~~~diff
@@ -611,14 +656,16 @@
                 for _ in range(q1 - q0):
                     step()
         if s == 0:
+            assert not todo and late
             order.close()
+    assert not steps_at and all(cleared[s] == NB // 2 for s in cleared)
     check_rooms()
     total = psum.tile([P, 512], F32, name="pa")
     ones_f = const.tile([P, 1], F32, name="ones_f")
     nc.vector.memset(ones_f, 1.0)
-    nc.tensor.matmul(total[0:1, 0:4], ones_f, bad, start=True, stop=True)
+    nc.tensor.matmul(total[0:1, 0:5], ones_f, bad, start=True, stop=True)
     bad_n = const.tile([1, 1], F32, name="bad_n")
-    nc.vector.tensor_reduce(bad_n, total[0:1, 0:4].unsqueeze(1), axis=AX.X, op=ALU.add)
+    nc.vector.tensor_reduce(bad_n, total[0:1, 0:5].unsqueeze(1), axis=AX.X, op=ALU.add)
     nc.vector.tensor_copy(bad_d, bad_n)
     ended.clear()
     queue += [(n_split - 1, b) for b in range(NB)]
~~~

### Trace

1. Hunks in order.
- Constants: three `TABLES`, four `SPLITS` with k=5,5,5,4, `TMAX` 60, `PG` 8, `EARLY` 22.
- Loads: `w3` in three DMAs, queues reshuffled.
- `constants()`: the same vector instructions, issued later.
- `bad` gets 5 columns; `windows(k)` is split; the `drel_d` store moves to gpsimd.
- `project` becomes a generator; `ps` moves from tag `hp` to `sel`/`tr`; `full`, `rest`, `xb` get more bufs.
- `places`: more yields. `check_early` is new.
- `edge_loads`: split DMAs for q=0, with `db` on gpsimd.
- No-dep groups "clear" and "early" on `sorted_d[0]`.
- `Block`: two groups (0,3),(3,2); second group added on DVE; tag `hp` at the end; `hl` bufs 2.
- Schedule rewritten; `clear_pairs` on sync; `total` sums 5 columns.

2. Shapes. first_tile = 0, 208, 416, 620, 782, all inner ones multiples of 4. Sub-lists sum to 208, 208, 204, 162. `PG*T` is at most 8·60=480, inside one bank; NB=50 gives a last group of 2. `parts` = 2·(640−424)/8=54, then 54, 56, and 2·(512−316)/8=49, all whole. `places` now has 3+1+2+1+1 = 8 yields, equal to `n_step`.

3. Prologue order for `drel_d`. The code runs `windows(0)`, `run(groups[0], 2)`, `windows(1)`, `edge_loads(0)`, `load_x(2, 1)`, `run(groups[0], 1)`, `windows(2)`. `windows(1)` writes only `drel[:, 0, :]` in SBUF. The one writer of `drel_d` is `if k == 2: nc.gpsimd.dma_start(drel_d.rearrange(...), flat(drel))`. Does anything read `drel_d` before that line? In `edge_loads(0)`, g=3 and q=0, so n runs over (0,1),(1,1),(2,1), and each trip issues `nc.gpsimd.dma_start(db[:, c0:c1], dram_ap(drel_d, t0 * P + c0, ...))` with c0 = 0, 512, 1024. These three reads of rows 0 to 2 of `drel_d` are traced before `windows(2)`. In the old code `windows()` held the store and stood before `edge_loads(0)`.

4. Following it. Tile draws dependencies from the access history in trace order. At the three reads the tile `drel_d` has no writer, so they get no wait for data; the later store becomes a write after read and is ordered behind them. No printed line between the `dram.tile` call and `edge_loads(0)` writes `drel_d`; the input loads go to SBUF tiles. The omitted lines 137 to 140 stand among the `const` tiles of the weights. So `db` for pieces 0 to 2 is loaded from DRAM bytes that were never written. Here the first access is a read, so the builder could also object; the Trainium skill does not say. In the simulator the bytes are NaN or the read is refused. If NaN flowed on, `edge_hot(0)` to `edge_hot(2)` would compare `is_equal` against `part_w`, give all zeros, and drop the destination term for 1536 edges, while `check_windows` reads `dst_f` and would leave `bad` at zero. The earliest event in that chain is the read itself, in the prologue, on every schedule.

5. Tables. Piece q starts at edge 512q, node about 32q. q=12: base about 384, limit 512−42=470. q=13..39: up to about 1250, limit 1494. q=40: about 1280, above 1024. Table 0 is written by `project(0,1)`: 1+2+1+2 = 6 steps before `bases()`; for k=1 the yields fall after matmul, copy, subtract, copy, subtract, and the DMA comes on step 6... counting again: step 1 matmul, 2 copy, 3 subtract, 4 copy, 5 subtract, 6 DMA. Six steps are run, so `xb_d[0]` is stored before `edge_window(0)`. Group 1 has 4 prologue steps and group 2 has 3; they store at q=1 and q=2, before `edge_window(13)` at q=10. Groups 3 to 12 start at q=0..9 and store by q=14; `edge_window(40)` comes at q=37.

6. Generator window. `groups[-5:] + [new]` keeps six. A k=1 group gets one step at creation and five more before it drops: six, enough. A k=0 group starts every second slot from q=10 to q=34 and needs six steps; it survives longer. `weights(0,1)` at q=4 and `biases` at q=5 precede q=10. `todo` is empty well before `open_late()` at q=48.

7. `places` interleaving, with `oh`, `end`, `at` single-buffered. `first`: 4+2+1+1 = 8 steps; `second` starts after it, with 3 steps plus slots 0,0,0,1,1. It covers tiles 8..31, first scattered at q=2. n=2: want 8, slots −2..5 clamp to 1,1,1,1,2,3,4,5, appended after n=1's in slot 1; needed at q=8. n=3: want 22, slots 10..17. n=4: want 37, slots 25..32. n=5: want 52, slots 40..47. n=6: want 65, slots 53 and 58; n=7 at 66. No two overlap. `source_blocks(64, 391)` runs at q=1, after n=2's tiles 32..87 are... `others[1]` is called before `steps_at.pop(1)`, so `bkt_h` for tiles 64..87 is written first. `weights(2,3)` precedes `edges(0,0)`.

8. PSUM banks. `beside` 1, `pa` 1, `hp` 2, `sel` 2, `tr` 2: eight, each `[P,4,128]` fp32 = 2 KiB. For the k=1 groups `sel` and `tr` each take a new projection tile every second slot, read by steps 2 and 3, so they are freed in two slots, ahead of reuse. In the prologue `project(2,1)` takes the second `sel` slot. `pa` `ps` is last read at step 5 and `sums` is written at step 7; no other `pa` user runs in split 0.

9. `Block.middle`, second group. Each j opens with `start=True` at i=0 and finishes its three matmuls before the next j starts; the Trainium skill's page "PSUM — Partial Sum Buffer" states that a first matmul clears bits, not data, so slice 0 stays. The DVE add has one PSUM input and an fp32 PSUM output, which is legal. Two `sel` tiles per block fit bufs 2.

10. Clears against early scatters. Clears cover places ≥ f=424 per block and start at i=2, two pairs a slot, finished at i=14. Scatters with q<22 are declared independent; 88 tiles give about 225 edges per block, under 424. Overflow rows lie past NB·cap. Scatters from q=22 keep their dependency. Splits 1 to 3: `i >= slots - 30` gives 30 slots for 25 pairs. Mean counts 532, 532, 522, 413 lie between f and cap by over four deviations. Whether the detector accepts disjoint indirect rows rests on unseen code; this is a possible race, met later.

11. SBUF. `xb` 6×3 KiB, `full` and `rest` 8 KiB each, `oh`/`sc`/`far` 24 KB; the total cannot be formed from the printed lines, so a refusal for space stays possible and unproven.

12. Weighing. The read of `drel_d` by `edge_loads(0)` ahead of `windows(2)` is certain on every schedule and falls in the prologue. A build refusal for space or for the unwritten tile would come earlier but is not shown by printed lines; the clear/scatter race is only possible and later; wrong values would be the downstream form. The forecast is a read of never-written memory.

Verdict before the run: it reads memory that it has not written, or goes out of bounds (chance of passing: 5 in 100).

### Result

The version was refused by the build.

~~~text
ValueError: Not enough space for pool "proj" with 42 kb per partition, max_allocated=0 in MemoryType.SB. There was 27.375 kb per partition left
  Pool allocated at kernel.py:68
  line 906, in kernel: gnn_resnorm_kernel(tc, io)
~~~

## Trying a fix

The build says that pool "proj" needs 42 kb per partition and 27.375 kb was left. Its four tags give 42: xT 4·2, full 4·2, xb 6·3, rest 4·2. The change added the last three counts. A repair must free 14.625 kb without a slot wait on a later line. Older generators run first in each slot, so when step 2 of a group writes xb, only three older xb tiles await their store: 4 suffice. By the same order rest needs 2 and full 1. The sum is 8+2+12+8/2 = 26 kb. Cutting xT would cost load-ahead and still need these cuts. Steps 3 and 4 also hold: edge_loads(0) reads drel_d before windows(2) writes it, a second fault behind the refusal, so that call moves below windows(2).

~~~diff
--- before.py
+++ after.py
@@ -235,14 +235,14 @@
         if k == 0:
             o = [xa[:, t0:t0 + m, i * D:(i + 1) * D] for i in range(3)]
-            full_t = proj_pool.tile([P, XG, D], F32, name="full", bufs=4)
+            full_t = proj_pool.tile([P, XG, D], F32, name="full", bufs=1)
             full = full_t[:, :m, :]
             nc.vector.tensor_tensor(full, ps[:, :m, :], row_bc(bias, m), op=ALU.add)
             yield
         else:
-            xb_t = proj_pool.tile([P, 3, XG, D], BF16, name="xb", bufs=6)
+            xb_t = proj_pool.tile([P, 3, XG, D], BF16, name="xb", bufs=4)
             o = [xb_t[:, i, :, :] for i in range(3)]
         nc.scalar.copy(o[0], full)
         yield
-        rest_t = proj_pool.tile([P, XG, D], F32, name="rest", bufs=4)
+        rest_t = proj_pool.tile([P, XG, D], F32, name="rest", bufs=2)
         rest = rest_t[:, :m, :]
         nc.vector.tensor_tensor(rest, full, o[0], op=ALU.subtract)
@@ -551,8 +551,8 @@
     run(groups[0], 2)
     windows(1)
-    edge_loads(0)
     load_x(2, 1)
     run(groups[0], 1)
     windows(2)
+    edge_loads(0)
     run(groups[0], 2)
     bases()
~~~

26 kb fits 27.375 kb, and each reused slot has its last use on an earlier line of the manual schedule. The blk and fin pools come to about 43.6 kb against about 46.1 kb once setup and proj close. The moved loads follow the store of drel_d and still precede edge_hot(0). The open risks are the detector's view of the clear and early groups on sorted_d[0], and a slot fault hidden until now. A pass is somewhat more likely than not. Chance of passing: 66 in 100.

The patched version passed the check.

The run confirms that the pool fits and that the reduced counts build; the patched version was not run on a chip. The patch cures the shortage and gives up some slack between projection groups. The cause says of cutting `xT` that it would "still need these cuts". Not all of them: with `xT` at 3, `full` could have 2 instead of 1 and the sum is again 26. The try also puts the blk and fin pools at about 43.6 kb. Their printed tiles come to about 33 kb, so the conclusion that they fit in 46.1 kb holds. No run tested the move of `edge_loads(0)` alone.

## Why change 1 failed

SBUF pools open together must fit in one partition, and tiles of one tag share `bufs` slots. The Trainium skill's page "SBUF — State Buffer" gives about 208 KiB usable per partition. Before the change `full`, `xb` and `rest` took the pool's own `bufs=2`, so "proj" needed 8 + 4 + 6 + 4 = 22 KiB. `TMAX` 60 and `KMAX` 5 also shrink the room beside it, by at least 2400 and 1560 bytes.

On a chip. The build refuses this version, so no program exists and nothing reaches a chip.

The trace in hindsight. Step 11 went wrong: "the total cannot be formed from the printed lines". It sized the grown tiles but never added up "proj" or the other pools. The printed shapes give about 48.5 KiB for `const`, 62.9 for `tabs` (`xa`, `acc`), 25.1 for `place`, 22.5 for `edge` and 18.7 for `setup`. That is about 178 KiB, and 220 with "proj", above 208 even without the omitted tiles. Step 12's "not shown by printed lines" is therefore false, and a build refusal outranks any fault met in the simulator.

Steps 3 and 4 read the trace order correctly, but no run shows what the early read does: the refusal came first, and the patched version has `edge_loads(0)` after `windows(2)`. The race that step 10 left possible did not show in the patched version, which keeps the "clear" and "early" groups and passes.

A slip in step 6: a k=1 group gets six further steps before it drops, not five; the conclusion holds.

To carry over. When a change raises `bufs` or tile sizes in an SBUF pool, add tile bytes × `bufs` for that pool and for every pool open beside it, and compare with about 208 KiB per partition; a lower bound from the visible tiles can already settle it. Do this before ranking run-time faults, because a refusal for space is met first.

○ ○ ○ ○

Using only the listing above, restate exactly the lines from the line containing "two groups (0,3),(3,2);" through the line containing "- Schedule rewritten;", both included.

(Answer section)
- `Block`: two groups (0,3),(3,2); second group added on DVE; tag `hp` at the end; `hl` bufs 2.
- Schedule rewritten; `clear_pairs` on sync; `total` sums 5 columns.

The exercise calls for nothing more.